EU-Canada CETA agreement could devastate European ethanol industry, ePure warns
The EU-Canada Comprehensive Economic Trade Agreement (CETA) is a major threat to the EU ethanol industry, the European renewable ethanol association ePure warns.
The agreement, which is to be discussed by the EU’s trade ministers during the informal European Council meeting in Bratislava, Slovakia, on 23 September, could result in 1.2 billion litres of additional duty free imports from Canada to the EU.
This, ePure states, is the equivalent of 20% of the EU’s renewable fuel ethanol production, and would eliminate demand for well over 3 million tonnes of European cereals and sugar beet, undermining the income of thousands of European farmers.
If no safeguard clause is attached to the agreement, CETA could result in a massive change of North American and Transatlantic ethanol trade flows.
The US exports duty-free ethanol to Canada under the North American Free Trade Agreement (NAFTA), already making Canada the number one destination of US ethanol exports.
Robert Wright, Secretary-General of ePure, says that due to NAFTA, US is “by far the biggest winner from CETA”.
The production subsidies that have allowed the Canadian industry to survive the intense price pressure caused by cheap US ethanol imports are set to expire or be scaled back in 2017.
According to ePure, Canadian producers will be looking towards export markets where they can still achieve sufficiently high margins for survival, while the domestic demand will be supplied with US ethanol.
CETA would allow the US to actively push Canadian ethanol out of the market and over to the EU, and the country has about 1.2 billion litres of installed ethanol production capacity that is geographically well located to start exporting across the Atlantic.

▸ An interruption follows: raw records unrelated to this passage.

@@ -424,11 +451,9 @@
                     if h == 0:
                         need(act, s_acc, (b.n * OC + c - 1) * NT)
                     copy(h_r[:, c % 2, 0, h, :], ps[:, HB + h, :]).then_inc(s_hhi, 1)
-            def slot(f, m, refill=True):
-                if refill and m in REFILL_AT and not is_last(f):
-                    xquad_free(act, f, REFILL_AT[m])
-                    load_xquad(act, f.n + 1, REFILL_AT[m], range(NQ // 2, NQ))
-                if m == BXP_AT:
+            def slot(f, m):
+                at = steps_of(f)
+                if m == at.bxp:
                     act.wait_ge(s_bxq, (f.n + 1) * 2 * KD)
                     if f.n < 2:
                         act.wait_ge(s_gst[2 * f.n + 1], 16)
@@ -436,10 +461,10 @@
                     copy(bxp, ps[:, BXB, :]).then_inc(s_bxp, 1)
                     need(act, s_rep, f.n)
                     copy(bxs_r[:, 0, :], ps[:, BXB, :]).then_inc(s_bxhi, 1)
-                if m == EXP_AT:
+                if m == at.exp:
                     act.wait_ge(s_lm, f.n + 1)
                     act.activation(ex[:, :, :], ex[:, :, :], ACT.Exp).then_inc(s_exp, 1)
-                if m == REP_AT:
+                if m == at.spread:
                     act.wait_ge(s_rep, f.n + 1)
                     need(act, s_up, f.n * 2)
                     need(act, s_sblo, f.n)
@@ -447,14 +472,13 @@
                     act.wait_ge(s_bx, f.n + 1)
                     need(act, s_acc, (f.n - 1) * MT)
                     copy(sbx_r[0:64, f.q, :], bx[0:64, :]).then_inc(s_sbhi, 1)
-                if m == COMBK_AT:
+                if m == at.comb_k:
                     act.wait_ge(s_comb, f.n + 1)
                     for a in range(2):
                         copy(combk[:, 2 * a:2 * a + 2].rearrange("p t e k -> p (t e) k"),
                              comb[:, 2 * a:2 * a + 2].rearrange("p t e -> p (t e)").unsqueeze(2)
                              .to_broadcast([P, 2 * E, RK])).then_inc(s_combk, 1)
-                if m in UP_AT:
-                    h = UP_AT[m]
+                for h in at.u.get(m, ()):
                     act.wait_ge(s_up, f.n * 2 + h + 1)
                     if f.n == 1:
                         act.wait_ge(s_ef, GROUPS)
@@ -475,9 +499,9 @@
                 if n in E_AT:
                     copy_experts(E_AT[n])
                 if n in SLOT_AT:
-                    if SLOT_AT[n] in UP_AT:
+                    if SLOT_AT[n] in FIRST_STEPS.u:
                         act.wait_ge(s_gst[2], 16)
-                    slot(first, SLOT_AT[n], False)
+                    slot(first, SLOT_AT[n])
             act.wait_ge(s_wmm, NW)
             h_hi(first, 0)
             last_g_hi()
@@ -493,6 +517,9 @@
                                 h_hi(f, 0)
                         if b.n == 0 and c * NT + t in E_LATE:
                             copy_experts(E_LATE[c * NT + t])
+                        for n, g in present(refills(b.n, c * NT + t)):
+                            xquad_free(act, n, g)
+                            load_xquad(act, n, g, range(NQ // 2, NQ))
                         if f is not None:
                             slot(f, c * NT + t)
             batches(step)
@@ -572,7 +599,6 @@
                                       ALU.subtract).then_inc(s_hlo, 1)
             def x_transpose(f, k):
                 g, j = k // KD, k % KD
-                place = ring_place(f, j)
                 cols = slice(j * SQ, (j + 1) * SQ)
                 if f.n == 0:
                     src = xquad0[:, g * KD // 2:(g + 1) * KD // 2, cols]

“It is not just fantasy but a real danger that the US will be able to piggyback on CETA and export ethanol to the EU via Canada, thus bypassing current EU tariffs and anti-dumping duties on US ethanol.
“We urge the Council and the European Parliament to postpone the implementation of CETA until measures are put in place to adequately protect EU ethanol producers from US exports through the backdoor of CETA”, said Wright.